WOODRUFF: Well, from your reading of what's going on, and clearly Congress has no, at least as far as I know, has not been focused on this recently, would there be the kind of support out there to ban even the research piece of this? In other words, for therapeutic cloning rather than cloning a human being for reproductive purposes?
CAPLAN: I think so far. When Congress hears cloning, all hands go up in the air and people start running around not quite headless, but pretty close. They haven't been very precise. So, the bill that passed the house says no cloning, none at all. Nothing for research. No baby-making, nothing. Just end it.
I think it's possible to craft a law that says we don't want to see anyone making people, we're OK if they're trying to make certain things in dishes that they might use for medical research. My hunch is we're not going to get that. I think they're going to pain with a broad brush and probably just try to push forward a ban on all forms of human cloning.
WOODRUFF: Can you make an argument for the therapeutic form of cloning, period?
CAPLAN: I can -- I -- try it this way: I think we don't know yet what we've got when we take an egg and get it to divide on its own. When we take some DNA from our own body cells and create some kind of embryo-like thing, we may not have the ability to turn those into people. And if we can't make them into people, if human cloning really isn't possible, then it may be acceptable to create those things and use them to create diseases.

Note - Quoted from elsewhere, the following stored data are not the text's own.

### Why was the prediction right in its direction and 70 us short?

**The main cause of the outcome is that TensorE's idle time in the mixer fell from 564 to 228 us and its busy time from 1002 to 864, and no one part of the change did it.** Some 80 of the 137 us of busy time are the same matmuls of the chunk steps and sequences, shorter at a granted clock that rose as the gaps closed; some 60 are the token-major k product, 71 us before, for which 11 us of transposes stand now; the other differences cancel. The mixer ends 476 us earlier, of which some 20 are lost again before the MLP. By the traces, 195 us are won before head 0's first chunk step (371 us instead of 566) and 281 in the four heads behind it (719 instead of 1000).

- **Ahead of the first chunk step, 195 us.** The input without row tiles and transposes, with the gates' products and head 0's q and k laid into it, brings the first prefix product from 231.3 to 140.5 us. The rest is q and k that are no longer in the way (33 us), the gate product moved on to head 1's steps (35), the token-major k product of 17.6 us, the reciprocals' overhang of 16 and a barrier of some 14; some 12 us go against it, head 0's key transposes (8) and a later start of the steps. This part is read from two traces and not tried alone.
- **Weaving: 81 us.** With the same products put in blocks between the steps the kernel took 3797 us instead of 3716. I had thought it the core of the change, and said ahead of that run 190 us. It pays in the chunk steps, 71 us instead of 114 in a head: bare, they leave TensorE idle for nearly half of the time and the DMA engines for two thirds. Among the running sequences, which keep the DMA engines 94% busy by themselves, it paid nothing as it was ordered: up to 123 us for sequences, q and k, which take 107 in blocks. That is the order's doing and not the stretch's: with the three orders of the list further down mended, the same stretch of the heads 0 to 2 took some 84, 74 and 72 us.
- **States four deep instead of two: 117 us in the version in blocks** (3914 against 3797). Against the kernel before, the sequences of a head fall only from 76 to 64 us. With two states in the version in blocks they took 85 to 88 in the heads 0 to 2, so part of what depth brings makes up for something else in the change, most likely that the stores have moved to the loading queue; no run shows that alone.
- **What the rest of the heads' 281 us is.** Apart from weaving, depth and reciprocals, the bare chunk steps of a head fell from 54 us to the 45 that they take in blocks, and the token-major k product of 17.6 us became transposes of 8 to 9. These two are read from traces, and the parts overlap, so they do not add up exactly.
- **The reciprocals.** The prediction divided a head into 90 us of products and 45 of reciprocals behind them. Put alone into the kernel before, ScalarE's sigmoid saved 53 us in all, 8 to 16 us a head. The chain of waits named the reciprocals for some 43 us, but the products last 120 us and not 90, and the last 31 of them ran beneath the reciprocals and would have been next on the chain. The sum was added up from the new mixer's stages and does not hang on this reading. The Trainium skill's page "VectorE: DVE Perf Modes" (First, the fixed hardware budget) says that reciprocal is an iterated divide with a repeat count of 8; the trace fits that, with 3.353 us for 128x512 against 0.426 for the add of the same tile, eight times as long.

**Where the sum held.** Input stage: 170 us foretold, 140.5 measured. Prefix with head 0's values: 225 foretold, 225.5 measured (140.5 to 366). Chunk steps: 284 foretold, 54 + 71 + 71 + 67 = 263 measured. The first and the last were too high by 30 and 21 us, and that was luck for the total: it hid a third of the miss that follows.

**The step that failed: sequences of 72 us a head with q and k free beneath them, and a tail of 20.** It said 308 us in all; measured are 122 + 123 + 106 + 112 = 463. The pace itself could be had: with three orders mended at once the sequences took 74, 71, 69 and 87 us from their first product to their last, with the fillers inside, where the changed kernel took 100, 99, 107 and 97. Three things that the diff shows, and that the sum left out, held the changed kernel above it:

The other option, the one that President Bush was so turned off by, is to use human embryos made the old fashioned way, sperm and egg, and destroy them. If these constructs are not going to become people, then maybe they're a better choice. We just don't know yet what they can become. We haven't studied them enough to know. So, that's how you try to make a difference, and say these aren't really potential people.

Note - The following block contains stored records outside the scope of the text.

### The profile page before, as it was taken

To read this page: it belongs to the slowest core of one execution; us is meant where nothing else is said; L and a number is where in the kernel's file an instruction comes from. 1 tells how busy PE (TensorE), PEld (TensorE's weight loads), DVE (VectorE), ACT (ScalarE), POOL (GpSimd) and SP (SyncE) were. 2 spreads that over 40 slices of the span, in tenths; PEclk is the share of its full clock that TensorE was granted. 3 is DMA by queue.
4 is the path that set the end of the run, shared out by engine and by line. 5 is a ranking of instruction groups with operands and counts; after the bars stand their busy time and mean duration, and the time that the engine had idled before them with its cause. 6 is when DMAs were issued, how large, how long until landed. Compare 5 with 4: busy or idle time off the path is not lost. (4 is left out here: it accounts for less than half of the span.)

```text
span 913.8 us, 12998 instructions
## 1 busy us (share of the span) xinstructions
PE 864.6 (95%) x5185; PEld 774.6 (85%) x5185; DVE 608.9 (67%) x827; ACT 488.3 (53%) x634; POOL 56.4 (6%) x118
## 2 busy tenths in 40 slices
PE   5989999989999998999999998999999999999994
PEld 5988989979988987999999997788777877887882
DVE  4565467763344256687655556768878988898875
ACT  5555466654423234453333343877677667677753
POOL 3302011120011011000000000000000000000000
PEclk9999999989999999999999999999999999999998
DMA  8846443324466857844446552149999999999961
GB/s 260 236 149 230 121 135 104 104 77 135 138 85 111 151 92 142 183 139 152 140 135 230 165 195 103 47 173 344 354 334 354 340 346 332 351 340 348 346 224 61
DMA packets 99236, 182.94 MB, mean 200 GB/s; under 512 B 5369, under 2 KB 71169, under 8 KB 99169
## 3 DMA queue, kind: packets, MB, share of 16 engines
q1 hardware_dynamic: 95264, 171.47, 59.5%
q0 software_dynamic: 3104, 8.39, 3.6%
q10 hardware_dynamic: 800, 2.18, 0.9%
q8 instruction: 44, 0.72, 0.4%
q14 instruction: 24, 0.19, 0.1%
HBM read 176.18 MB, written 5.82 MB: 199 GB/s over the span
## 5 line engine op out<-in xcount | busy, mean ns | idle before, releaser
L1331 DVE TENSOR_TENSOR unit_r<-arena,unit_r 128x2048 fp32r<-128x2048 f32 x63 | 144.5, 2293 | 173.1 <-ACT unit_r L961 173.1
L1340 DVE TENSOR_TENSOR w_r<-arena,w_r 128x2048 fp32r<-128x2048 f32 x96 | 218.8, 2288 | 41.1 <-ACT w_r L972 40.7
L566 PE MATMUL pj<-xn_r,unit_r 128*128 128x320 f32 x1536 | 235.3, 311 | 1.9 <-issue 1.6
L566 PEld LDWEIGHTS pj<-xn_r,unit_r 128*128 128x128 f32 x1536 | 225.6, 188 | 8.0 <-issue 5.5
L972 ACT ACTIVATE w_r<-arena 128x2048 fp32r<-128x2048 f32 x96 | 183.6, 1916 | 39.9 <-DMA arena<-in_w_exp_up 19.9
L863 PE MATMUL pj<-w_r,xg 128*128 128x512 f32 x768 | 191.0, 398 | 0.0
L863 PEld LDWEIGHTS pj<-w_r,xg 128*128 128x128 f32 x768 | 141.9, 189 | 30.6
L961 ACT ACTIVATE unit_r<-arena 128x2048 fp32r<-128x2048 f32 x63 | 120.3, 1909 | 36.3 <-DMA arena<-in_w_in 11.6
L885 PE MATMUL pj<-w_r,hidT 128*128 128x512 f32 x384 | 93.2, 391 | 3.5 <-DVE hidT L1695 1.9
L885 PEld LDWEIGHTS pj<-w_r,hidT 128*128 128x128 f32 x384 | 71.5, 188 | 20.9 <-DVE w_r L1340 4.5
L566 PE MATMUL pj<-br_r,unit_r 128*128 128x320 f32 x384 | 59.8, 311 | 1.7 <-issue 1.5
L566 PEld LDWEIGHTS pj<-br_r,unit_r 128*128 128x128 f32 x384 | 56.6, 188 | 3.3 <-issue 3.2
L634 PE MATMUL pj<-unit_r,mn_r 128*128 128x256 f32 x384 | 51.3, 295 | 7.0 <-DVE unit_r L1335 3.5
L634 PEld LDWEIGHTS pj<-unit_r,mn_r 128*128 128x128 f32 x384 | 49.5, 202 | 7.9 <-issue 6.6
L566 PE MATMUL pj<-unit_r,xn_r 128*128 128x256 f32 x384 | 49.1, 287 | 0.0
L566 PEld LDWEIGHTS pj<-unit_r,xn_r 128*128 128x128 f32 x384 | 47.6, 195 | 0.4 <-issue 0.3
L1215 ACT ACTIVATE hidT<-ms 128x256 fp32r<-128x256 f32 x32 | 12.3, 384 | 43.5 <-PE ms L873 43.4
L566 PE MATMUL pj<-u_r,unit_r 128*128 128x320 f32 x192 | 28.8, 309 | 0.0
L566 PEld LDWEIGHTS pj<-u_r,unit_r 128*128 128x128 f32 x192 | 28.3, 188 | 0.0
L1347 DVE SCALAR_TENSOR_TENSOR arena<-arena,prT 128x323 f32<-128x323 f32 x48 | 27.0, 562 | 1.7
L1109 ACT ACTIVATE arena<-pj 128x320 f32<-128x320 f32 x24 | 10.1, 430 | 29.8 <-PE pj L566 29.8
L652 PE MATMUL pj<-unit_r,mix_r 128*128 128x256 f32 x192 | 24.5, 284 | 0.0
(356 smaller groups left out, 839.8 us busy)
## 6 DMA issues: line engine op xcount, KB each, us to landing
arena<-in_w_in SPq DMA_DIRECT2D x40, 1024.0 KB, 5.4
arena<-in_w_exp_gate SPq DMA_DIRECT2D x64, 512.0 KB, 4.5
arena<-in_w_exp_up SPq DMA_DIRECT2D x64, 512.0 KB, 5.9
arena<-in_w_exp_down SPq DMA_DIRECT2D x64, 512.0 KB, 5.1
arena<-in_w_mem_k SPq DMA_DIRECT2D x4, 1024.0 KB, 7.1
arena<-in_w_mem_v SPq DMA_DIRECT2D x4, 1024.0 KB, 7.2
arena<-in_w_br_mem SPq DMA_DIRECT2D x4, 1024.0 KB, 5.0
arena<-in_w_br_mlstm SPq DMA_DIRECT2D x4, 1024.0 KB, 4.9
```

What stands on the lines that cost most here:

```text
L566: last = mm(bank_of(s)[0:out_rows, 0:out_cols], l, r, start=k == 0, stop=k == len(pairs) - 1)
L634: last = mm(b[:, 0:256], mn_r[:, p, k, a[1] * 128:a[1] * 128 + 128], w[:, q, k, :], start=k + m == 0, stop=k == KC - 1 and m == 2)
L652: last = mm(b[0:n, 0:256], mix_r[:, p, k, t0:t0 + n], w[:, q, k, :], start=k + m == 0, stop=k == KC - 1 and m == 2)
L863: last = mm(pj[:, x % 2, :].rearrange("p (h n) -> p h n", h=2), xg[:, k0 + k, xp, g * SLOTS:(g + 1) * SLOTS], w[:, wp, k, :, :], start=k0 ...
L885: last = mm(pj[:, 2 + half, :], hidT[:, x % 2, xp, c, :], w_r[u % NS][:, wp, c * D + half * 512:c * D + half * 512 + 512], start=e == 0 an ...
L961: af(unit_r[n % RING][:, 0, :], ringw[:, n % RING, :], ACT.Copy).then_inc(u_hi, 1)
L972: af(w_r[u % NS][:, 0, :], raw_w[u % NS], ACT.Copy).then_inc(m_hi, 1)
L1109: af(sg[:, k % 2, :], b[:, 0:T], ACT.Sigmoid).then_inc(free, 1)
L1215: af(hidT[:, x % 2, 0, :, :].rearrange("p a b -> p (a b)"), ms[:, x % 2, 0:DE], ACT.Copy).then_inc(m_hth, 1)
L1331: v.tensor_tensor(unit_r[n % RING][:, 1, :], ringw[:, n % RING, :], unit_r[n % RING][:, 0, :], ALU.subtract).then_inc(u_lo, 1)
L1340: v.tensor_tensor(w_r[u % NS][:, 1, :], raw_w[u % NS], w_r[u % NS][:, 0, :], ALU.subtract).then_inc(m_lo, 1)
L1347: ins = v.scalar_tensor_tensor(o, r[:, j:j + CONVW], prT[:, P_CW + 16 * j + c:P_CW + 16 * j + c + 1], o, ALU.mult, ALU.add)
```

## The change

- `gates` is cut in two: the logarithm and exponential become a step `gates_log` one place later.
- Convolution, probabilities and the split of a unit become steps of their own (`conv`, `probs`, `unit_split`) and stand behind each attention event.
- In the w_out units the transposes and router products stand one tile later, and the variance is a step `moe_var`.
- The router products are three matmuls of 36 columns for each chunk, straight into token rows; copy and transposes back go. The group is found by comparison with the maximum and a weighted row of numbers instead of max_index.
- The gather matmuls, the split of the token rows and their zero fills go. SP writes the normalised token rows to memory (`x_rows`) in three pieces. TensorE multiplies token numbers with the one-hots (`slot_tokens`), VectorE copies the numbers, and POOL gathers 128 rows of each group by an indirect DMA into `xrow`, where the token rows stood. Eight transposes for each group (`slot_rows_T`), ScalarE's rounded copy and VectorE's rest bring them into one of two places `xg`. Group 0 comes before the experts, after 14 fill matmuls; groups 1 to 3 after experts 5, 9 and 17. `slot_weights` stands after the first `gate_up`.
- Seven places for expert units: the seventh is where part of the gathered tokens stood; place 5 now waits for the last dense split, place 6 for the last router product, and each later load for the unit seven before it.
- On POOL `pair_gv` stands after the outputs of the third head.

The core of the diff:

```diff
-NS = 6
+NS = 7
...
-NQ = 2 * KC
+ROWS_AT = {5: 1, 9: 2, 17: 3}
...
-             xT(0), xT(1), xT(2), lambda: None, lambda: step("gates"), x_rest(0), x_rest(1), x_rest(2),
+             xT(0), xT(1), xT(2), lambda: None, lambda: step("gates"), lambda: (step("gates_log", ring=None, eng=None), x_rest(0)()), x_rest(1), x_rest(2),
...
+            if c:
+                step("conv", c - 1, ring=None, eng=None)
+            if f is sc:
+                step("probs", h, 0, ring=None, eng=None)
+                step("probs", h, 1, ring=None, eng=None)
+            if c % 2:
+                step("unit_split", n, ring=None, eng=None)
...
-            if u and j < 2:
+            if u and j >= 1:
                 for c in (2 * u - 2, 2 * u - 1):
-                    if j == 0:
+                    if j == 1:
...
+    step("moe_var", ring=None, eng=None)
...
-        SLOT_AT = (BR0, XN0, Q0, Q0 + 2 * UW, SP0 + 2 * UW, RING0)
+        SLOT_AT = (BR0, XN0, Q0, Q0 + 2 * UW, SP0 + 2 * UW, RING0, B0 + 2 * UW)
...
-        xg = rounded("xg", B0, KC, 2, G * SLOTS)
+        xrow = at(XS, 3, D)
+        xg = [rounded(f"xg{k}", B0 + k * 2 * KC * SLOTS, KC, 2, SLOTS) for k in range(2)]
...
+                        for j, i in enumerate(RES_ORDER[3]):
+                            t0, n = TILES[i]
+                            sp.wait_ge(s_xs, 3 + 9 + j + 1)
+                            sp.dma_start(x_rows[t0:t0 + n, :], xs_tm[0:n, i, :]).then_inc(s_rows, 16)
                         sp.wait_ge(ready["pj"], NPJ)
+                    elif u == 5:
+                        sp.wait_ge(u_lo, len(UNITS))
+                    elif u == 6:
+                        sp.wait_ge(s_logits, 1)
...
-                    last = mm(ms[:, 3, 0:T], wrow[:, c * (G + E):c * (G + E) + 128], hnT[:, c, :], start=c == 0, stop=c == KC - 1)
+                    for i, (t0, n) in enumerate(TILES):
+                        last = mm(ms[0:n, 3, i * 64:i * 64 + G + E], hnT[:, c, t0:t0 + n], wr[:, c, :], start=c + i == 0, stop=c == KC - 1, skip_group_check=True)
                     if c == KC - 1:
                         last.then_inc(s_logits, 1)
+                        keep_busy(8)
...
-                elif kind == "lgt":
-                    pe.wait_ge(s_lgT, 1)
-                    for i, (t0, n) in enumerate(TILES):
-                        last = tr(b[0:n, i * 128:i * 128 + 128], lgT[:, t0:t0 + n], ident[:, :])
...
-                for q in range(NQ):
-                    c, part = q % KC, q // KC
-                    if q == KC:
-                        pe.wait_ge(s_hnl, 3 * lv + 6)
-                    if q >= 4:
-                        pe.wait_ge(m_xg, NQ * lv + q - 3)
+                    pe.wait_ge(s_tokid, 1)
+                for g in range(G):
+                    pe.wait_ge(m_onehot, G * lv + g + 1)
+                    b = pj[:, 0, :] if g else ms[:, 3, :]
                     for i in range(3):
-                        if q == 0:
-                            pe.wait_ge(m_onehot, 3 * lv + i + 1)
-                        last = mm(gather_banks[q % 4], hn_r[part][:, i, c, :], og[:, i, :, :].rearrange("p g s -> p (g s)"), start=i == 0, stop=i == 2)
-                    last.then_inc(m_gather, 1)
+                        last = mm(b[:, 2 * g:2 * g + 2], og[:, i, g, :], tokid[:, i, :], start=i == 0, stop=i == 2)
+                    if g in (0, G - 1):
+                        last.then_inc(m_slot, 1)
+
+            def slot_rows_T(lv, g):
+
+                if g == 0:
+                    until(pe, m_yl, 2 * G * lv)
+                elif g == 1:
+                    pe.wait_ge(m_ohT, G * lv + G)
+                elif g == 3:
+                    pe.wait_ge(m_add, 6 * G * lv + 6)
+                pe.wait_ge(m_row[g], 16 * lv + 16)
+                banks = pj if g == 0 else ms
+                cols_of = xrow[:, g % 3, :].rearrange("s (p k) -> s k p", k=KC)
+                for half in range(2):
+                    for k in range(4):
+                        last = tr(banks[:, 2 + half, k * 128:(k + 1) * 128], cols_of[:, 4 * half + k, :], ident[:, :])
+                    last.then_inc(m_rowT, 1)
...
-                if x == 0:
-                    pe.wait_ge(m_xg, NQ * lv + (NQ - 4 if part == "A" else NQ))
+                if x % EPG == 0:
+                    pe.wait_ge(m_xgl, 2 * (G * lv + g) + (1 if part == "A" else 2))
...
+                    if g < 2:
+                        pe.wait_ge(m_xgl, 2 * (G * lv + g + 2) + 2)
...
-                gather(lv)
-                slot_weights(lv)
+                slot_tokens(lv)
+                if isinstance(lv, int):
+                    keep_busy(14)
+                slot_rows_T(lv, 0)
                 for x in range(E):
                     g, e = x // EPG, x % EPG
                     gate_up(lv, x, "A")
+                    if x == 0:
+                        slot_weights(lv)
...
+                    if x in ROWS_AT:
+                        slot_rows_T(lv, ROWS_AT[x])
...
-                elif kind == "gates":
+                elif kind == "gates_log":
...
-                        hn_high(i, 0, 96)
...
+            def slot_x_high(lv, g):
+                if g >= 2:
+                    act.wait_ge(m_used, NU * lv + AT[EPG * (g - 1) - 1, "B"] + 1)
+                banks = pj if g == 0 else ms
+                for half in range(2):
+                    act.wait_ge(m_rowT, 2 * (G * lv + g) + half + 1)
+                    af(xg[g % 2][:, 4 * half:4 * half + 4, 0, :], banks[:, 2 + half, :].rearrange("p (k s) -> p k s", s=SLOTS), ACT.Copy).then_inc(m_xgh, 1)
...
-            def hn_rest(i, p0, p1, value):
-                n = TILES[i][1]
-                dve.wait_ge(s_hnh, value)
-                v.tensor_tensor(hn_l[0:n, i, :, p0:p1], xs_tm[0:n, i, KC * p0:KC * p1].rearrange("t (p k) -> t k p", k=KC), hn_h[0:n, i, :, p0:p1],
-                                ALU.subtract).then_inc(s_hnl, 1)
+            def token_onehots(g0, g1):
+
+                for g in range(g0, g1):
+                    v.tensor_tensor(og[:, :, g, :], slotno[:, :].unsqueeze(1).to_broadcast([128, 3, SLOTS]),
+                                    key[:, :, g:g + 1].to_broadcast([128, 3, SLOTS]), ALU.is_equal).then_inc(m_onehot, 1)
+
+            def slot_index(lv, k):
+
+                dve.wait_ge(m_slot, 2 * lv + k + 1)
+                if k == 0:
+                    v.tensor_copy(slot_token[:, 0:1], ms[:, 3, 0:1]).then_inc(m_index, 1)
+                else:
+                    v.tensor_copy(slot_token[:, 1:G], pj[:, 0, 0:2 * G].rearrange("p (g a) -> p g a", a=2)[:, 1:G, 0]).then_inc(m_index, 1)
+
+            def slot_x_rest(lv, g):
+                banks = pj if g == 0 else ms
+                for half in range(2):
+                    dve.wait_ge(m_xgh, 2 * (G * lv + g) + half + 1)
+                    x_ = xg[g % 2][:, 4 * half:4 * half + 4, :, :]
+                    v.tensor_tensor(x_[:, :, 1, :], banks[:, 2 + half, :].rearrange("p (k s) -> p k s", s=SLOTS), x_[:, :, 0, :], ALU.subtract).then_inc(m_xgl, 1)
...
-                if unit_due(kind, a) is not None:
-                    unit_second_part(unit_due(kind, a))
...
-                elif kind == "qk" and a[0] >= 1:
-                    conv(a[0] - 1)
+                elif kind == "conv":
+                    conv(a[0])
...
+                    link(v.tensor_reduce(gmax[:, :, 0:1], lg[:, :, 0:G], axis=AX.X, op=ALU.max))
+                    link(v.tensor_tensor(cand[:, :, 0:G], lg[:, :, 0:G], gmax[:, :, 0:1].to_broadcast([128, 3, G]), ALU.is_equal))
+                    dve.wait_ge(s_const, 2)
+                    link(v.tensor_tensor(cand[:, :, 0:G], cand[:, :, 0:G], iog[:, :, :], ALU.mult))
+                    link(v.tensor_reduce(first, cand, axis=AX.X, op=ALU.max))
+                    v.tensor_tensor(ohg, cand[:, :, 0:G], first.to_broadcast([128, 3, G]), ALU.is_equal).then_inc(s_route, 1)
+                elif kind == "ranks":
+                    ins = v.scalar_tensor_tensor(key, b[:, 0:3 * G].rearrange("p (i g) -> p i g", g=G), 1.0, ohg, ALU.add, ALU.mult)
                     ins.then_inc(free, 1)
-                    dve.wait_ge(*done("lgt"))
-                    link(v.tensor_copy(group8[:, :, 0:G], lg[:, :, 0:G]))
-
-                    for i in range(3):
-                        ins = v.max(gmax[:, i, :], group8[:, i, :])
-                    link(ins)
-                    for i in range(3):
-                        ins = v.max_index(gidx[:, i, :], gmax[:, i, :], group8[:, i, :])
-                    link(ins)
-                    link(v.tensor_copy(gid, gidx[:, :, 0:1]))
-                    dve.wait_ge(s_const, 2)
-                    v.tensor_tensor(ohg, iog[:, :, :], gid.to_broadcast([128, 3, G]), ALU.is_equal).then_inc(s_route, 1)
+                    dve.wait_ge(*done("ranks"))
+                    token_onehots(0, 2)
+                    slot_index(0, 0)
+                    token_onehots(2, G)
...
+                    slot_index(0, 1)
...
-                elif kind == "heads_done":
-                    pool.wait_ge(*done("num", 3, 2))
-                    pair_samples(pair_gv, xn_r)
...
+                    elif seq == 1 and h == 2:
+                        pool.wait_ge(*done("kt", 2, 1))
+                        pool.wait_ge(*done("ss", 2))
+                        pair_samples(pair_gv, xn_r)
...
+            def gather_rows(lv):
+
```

WOODRUFF: And the other side of that argument is, if there's anything out there that would help people suffering, who need an organ, need a transplant, need spinal cord regeneration, if there is anything that would help them, why not try it?
CAPLAN: We have nothing to give to the person with spinal cord injury, with traumatic brain injury. Not much for Parkinsonism once it gets advanced, and there are a host of other diseases where we don't have enough livers to give to people who need them. We have diabetes dying all the time.
If you could make cell lines from these creations and turn them into something that the body wouldn't reject, because they come from your own DNA, you're making these clones from your own body cells, or in the case of a woman, from her own eggs, that would be a wonderful breakthrough in terms of being able to offer cures to people.
So, I think that side of the argument will be heard, because those people who are in those groups, those advocates for those diseases, the families, they're going to be getting to Congress too and saying wait a minute, maybe you don't want to make people, but don't, don't put a blockade between us and those cures. That's the best shot we have.
WOODRUFF: And in fact we heard from many of those people on the whole stem cell debate.
CAPLAN: Yes, and they'll be back again. Absolutely.
WOODRUFF: For sure. All right. Dr. Arthur Caplan, who is director of the Center of Bioethics at the University of Pennsylvania. Thanks again.
CAPLAN: My pleasure.
WOODRUFF: Good to see you. And we appreciate your being with us tonight.